Montenegro Oswaldo - Metade
Que a força do medo que tenho não me impeça de ver o que anseio.
Que a morte de tudo em que acredito não me tape os ouvidos e a boca, pois metade de mim é o que eu grito, mas a outra metade é silêncio.
Que a música que ouço ao longe seja linda, ainda que tristeza.
Que (...) [as pessoas ] que eu amo sejam pra sempre amadas, mesmo que distante, porque metade de mim é partida, mas a outra metade é saudade.
Que as palavras que falo não sejam ouvidas como prece nem repetidas com fervor, apenas respeitadas como a única coisa que resta a [ uma mulher ] inundada de sentimento, porque metade de mim é o que ouço, mas a outra metade é o que calo.
Que essa minha vontade de ir embora se transforme na calma e na paz que eu mereço.
Que essa tensão que me corrói por dentro seja um dia recompensada, porque metade de mim é o que penso e a outra metade, um vulcão.
Que o medo da solidão se afaste. Que o convívio comigo mesmo se torne ao menos suportável
Que o espelho reflita em meu rosto um doce sorriso que me lembro ter dado na infância, porque metade de mim é a lembrança do que fui, e a outra metade não sei.

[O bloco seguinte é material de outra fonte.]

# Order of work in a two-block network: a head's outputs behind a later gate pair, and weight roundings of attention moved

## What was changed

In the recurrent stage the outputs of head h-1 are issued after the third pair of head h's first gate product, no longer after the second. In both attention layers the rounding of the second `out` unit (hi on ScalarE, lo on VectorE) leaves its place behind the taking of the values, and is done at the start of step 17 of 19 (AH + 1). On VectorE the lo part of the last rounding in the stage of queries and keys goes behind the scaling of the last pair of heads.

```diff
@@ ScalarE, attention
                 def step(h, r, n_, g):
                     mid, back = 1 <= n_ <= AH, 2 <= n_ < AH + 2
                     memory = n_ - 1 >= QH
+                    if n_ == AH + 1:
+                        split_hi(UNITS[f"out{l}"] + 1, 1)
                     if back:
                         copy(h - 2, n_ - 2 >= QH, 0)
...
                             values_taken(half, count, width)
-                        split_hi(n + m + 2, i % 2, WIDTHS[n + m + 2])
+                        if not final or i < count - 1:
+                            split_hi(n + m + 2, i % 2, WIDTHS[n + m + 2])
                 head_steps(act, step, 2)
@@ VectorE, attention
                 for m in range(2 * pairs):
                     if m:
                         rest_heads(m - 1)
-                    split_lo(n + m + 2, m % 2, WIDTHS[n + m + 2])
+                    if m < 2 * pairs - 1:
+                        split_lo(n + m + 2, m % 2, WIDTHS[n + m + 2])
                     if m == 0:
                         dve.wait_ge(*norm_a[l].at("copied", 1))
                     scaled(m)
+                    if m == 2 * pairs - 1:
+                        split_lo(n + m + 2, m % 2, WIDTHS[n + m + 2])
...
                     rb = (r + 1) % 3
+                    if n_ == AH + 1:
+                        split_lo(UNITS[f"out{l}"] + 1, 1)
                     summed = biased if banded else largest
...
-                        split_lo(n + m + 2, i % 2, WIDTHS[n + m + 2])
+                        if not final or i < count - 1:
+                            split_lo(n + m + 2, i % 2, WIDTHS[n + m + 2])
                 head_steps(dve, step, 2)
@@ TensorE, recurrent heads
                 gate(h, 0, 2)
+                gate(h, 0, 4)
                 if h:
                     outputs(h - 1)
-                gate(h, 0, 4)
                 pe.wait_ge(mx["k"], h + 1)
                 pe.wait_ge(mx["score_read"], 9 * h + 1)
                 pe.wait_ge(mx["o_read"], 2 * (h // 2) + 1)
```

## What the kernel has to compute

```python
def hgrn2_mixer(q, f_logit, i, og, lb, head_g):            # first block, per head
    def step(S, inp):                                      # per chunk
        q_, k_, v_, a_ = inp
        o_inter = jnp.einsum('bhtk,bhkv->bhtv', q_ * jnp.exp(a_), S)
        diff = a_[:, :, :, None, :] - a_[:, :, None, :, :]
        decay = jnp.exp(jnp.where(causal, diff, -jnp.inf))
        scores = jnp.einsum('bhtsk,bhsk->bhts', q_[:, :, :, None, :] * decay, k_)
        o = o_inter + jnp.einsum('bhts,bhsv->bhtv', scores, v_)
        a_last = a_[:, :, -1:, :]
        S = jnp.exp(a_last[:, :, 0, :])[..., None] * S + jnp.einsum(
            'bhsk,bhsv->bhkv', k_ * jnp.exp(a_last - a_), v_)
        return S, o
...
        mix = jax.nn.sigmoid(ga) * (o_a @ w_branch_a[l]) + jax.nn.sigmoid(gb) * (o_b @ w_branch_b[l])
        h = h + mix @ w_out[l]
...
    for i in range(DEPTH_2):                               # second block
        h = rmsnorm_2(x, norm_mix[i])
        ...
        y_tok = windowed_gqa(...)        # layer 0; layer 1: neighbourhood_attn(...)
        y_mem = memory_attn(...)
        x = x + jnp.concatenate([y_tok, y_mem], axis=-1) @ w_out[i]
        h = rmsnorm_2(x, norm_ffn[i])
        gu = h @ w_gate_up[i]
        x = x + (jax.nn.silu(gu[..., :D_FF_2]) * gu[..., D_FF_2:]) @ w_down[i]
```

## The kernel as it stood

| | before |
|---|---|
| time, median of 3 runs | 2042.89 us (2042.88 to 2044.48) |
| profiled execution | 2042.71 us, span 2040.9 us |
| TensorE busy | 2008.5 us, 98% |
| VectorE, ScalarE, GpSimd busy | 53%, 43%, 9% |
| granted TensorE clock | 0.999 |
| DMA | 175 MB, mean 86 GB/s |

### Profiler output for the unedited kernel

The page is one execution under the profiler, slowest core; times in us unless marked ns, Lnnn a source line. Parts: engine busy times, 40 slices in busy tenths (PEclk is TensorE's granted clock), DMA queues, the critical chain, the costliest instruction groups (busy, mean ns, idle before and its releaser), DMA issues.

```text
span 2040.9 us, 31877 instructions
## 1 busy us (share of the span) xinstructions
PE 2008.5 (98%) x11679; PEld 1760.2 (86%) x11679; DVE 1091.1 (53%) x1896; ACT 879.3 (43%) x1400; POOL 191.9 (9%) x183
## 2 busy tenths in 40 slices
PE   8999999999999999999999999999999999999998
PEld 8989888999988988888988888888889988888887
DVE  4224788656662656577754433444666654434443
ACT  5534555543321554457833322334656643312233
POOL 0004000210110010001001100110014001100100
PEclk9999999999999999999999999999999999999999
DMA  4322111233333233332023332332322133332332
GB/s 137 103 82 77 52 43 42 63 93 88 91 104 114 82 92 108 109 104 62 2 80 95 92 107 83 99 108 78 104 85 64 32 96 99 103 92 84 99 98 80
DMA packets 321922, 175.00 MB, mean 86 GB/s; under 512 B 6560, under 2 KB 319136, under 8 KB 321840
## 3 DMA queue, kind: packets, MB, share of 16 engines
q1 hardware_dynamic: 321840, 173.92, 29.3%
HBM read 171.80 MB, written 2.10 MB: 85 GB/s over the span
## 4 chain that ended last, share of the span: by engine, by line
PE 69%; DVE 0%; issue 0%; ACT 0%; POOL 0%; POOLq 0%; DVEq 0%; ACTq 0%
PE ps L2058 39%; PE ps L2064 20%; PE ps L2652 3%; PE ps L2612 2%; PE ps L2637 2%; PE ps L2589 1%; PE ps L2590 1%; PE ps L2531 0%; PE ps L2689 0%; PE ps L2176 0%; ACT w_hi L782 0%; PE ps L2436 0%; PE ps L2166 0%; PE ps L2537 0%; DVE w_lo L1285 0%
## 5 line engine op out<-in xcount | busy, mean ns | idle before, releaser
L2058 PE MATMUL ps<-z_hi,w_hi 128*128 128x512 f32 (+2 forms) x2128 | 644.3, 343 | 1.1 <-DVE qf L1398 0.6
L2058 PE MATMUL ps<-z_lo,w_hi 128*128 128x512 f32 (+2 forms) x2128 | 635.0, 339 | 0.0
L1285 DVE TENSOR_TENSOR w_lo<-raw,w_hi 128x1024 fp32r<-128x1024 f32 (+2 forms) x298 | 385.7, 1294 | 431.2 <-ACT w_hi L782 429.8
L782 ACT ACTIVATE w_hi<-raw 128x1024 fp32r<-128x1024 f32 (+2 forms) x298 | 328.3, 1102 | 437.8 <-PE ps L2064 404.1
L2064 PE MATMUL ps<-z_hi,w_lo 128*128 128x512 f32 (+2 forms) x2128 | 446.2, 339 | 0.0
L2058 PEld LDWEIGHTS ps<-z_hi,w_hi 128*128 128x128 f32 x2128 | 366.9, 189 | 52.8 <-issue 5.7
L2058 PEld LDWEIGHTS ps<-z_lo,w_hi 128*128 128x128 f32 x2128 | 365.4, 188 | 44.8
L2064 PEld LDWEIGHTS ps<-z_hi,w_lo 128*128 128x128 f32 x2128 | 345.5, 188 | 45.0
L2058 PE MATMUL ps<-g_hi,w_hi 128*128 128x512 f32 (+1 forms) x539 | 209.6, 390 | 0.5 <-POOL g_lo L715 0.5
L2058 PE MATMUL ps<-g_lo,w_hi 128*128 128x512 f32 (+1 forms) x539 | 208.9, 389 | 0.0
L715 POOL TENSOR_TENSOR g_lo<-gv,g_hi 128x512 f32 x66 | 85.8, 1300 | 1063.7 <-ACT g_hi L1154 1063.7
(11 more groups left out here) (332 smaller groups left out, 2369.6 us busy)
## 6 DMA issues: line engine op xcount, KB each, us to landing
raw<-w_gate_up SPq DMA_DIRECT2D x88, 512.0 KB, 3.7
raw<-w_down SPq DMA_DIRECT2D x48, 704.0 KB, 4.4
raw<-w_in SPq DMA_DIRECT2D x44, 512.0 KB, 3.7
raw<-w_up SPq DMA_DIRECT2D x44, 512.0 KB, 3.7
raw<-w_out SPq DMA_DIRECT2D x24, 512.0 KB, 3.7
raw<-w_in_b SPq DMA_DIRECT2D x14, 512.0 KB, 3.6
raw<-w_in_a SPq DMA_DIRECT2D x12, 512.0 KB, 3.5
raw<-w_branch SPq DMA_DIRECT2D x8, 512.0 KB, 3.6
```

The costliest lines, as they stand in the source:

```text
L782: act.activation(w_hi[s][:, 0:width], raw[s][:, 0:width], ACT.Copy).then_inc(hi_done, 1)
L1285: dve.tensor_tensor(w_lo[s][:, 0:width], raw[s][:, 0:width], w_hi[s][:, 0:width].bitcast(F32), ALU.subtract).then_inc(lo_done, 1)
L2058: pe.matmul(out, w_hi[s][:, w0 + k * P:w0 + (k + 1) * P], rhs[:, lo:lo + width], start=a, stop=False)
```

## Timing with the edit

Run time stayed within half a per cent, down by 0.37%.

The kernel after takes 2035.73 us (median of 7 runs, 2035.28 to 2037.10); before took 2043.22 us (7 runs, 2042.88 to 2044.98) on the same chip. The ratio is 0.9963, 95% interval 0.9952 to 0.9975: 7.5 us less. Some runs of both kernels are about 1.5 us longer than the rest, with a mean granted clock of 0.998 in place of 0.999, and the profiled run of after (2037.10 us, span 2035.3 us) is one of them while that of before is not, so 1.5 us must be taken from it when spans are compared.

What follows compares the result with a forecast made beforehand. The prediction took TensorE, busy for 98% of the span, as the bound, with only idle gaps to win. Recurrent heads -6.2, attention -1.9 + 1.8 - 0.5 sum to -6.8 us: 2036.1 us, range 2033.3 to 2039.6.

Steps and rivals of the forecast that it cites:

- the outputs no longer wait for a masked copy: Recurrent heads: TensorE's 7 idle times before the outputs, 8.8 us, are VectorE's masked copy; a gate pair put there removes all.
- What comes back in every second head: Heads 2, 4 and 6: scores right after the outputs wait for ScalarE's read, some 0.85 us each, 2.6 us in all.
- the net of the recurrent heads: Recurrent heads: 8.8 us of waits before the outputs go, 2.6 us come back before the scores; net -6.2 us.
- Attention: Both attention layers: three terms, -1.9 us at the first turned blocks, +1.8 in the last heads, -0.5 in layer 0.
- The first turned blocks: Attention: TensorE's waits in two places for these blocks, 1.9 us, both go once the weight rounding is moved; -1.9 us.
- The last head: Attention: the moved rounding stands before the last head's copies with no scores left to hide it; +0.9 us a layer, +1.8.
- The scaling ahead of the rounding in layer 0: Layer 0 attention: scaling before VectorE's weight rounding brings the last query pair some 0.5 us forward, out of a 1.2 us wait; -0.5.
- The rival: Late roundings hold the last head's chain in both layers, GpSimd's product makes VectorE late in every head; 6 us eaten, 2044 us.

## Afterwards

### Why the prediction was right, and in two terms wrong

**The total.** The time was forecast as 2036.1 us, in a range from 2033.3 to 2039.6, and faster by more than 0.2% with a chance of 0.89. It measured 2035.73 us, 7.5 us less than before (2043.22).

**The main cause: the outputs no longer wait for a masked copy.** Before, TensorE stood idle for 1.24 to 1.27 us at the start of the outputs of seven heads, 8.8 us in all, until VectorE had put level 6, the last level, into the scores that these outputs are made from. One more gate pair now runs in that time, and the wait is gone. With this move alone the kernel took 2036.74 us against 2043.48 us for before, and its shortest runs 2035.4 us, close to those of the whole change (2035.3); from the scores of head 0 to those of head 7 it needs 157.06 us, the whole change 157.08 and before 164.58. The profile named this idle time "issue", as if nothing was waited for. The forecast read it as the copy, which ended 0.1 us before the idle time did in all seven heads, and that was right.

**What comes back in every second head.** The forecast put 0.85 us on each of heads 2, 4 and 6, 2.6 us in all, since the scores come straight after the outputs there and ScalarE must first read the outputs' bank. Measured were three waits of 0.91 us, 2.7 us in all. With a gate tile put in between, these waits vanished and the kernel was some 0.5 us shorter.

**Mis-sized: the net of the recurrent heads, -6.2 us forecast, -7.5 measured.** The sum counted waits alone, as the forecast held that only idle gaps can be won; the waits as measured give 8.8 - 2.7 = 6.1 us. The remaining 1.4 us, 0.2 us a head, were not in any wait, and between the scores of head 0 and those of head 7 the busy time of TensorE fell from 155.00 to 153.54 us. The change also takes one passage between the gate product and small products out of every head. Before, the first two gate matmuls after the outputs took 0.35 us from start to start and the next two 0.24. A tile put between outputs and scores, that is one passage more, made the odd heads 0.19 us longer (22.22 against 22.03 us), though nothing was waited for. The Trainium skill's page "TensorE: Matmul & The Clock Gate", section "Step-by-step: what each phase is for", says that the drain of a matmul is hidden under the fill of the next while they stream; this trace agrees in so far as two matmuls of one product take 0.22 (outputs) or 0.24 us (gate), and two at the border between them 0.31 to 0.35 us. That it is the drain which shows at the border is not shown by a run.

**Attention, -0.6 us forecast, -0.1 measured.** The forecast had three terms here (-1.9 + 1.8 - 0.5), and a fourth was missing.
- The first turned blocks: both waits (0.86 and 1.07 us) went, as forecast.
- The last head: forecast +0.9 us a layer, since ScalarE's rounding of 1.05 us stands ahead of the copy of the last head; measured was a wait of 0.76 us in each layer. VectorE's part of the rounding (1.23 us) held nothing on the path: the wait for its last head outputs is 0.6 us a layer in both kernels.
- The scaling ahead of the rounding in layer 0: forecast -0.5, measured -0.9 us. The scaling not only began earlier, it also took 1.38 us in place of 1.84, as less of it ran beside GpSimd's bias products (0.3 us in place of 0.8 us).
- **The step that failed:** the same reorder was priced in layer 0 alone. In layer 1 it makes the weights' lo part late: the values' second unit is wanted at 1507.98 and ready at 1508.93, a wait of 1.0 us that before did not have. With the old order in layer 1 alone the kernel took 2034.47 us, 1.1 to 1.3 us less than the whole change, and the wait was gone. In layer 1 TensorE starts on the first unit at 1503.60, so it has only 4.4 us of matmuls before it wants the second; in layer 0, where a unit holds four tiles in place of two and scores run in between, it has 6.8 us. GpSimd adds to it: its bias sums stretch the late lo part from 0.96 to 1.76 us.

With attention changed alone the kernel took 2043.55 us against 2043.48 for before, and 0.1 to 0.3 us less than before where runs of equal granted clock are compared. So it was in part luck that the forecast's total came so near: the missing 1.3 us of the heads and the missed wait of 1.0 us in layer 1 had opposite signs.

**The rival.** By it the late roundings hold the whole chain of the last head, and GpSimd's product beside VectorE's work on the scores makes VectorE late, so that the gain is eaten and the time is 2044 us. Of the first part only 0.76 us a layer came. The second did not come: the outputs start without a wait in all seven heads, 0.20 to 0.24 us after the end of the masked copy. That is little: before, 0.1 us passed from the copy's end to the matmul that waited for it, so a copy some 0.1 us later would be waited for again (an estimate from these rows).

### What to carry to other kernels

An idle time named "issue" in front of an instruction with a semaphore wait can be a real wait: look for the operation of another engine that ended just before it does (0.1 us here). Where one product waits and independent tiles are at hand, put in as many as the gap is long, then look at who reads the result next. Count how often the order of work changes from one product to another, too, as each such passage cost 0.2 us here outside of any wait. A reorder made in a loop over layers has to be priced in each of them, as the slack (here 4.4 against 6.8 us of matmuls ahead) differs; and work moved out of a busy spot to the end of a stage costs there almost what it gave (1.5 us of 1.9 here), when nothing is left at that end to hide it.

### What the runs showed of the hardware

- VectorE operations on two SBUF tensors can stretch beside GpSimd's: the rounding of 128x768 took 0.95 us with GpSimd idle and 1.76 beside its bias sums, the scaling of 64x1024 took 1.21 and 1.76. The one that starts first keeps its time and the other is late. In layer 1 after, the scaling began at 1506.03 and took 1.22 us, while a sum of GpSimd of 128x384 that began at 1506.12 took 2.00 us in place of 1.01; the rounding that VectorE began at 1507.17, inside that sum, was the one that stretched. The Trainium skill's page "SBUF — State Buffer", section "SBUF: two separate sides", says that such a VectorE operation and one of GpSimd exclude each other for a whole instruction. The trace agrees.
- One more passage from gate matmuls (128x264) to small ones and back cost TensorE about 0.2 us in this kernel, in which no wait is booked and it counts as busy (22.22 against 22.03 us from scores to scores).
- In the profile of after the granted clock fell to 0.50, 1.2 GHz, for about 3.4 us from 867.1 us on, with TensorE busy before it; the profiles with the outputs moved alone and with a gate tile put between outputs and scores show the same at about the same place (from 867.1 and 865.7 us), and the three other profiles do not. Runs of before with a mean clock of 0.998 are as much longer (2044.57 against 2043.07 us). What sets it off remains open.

Que não seja preciso mais que uma simples alegria pra me fazer aquietar o espírito e que o teu silêncio me fale cada vez mais, porque metade de mim é abrigo, mas a outra metade é cansaço.
Que a arte nos aponte uma resposta, mesmo que ela não saiba, e que ninguém a tente complicar, pois é preciso simplicidade pra fazê-la florescer, porque metade de mim é platéia e a outra metade é a canção.
E que a minha loucura seja perdoada, porque metade de mim é amor e a outra metade também.